第3話 レベルアップ

「結構デカいな」


街中で人気のない場所に移動し、転移を使って魔物の居る森へと移動する。

普通に歩いたら1時間以上かかる距離だが、転移のお陰で一瞬で済むのが凄く良い。


更に、俺には広域サーチがある。

半径一キロ以内に居るターゲットを見つけ、転移で近くに移動してその様子を伺う。


角ウサギは呑気に地面に生えている草を食っていた。

その体長は1メートル近くあり、想像よりかなりデカい――サーチでは細かいサイズまで乗ってはいなかった。

額の角も30センチ程はあるだろうか。

薄い青色表示だったので俺よりは弱いのだろうが、素手で戦ったら負けてしまう可能性大だ。


まあ勿論、素手で挑む気なんてないけどな。


俺の腰には、街で購入した剣が下がっていた。

それを引き抜き、そして転移する。


「そりゃ!」


瞬時に背後に現れた俺に、魔物は気づかない。

俺は手にした剣を、全力でその無防備な角ウサギへと振るう。


「ぴぎゃ!?」


振るった剣が、角ウサギの背中を大きく切り裂く。

そのまま魔物は倒れ込み、動かなくなる。


「不意打ちなら、まあ楽勝だな」


初討伐は、あっけない程あっけなく終わった。


「さて、処理するか」


俺は太い木の枝に、事前に用意していた紐で角ウサギの死体を足から吊るす。

そして血ぬきの為に、その首筋を切り裂いた。

まあ殺した際の背中の傷からでも血は抜けてくれそうだったが、念には念を入れて、だ。


「内臓っと……」


俺は吊るしてある死体を左手で押さえ、右手に持ったナイフで今度は腹部を裂く。

そして腸などの端を切り裂き、手早く内臓を取り出した。


こういうのに慣れてるのは、爺ちゃんが狩猟免許を持っていたからだ。

子供の頃にはそれによくつき合わされて、血抜きなんかを手伝っていた。

今だと、そういうのは児童虐待扱いされそうだけどな。


「しかし、これで2、000円か。俺は転移があるから良いけど、普通なら絶対やらないだろうな」


ここまでなら、まあそれ程でもない。

多分弱い魔物だろうからな。

問題はこの後だ。


処理した角ウサギは、街まで持ち換える必要があった。

重さにして約20キロ弱。

これ持って狩場から帰るだけで、確実に2、000円以上の労力が発生していると思われる。

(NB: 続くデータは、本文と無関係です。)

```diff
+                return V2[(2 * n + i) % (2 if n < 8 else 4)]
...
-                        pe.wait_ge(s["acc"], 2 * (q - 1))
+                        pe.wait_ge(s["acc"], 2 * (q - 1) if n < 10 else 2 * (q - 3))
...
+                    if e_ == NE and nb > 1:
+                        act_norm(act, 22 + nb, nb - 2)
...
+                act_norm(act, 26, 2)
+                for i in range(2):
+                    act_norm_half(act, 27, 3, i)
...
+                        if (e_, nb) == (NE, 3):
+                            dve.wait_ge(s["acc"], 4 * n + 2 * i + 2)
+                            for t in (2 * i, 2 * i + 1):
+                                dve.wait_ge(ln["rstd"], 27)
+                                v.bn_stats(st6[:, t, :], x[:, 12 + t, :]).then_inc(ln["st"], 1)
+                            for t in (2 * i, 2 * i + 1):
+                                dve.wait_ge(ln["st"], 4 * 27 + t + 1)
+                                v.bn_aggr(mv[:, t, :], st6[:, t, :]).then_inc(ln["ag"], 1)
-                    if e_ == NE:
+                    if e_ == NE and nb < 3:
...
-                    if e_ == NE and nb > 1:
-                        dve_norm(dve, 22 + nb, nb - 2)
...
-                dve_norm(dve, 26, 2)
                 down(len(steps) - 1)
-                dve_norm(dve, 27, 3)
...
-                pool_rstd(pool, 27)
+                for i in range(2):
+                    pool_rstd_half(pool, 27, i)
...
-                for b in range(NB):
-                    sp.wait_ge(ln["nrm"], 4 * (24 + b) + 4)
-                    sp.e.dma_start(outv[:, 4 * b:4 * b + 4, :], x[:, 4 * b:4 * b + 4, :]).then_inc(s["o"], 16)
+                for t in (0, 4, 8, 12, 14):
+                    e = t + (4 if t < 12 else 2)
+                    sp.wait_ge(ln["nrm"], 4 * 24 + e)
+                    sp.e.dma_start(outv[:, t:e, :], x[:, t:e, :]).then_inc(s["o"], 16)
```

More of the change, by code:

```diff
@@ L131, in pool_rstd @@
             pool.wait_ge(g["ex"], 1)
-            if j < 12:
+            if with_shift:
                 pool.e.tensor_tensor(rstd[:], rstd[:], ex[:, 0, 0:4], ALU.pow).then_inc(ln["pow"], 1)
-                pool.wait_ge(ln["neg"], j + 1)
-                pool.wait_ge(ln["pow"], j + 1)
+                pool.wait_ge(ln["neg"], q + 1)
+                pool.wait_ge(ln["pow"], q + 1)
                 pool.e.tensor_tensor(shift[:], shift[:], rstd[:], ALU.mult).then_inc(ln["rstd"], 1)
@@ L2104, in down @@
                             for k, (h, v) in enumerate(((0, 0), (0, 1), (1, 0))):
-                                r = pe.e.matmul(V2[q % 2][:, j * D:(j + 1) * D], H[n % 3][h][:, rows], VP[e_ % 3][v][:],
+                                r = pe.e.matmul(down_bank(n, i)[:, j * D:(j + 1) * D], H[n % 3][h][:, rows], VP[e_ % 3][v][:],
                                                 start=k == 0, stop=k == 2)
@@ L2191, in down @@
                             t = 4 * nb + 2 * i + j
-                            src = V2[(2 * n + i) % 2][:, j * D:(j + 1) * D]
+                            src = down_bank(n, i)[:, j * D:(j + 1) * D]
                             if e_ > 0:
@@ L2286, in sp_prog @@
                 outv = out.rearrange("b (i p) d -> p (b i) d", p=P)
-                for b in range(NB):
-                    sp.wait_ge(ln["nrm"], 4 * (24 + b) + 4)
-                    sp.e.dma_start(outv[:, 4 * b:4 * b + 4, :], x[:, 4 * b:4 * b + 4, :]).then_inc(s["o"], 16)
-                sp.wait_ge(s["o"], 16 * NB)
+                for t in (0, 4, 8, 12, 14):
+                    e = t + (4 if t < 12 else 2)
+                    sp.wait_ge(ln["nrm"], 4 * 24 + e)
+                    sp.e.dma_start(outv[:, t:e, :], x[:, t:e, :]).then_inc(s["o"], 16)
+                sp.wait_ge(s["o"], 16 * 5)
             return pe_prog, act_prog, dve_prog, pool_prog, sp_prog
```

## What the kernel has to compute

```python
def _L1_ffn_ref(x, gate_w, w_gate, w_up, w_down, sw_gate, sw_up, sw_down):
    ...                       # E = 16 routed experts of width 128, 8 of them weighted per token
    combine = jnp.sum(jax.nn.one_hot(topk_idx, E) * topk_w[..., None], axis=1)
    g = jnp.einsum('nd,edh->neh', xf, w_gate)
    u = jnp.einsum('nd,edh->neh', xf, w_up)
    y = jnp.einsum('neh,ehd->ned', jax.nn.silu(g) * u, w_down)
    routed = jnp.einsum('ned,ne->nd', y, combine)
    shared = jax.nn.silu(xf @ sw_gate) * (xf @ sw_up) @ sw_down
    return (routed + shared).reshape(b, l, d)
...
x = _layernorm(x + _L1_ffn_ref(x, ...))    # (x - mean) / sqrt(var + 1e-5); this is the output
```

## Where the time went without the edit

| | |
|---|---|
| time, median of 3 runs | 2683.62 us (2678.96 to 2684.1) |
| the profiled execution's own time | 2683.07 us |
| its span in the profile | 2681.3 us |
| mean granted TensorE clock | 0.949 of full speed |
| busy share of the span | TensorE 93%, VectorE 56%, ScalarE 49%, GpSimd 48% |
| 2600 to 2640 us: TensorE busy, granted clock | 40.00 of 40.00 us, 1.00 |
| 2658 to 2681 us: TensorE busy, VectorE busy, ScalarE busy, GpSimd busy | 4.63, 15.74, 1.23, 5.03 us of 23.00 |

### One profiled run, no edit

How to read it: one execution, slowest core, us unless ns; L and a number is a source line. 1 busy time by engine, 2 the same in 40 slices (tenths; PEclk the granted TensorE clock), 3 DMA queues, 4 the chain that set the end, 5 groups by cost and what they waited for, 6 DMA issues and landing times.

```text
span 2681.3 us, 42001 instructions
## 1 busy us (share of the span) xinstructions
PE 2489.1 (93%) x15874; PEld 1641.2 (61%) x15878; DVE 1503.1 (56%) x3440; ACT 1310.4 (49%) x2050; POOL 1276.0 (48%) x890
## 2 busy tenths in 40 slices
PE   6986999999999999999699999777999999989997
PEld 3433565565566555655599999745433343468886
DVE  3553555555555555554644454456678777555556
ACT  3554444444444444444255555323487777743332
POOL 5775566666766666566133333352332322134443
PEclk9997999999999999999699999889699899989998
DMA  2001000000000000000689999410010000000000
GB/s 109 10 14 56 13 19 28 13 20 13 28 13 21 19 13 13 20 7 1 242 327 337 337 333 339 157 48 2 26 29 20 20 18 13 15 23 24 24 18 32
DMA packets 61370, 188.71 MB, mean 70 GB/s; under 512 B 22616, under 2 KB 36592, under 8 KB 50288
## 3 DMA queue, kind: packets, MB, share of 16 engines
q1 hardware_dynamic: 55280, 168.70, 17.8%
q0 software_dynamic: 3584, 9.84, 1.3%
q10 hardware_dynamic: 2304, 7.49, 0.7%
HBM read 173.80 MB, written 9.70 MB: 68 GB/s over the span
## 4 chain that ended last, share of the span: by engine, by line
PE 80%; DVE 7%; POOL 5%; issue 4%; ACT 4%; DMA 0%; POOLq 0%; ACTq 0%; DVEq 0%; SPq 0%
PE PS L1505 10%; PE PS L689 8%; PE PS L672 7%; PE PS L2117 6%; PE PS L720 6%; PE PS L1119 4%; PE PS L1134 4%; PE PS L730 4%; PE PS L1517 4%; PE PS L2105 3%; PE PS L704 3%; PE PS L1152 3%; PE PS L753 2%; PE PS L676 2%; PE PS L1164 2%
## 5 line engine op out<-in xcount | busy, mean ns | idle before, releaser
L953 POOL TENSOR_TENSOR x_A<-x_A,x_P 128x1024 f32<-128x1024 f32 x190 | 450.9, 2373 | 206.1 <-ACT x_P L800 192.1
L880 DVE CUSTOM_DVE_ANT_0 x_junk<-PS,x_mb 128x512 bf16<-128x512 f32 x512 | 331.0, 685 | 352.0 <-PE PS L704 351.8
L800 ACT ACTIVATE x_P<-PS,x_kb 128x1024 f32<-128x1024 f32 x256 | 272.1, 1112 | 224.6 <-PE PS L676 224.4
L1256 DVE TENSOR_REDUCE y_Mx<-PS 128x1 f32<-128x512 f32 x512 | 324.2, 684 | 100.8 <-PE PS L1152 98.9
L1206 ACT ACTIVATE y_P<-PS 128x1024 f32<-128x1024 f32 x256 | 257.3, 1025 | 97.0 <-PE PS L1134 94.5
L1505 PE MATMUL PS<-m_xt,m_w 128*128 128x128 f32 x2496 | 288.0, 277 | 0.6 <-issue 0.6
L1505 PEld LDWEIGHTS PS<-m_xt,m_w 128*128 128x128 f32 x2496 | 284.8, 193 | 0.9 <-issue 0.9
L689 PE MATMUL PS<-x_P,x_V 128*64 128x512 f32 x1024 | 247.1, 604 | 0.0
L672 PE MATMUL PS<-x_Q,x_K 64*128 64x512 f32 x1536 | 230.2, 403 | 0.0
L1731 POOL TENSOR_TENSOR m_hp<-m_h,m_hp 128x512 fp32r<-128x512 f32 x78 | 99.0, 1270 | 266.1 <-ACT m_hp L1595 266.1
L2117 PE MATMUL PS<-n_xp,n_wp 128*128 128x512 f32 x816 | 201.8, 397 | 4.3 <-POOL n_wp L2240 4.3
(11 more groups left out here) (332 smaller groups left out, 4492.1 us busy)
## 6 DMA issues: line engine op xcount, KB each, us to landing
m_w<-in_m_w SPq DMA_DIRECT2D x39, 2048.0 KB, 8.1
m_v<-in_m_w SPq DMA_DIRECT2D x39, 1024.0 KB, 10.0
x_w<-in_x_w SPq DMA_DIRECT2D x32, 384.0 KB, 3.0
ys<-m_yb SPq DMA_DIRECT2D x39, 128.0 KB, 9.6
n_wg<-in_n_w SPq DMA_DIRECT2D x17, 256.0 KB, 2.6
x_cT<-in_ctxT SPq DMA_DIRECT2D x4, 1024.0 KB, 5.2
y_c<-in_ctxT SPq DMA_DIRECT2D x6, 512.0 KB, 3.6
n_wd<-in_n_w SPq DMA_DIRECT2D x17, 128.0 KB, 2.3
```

少なくとも、俺はこんな重い物担いで1時間も歩きたくねーぞ。


「ま……取りあえずこいつはここに吊るしておいて、他のを狩りに行くとしようか」


今日の目的はレベルアップだ。

上がると色々と能力が上がる、ゲーム的なアレである。

折角異世界に来たのだから、その辺りも体験しておきたい。


その後、サーチと転移で3匹ほどウサギを狩った所でレベルが上がった。


「お、すげー力があがったな」


試しに今狩った角ウサギを持ちあげて見た。

さっきまでは凄く重く感じていたのに、今では片手で軽く振り回せる程だ。


「レベルアップスゲー」


これなら角ウサギを担いで帰っても、それ程苦にはならないだろう。

成程。

レベル2でこれなら、レベル3や4ならもっと運搬は楽になる。

数匹纏めて運べるのなら、実は1匹2,000円と言うのもそこまで酷くはないのかもしれない。


……いやまあ、普通に依頼が残りまくってた時点でそれは無いか。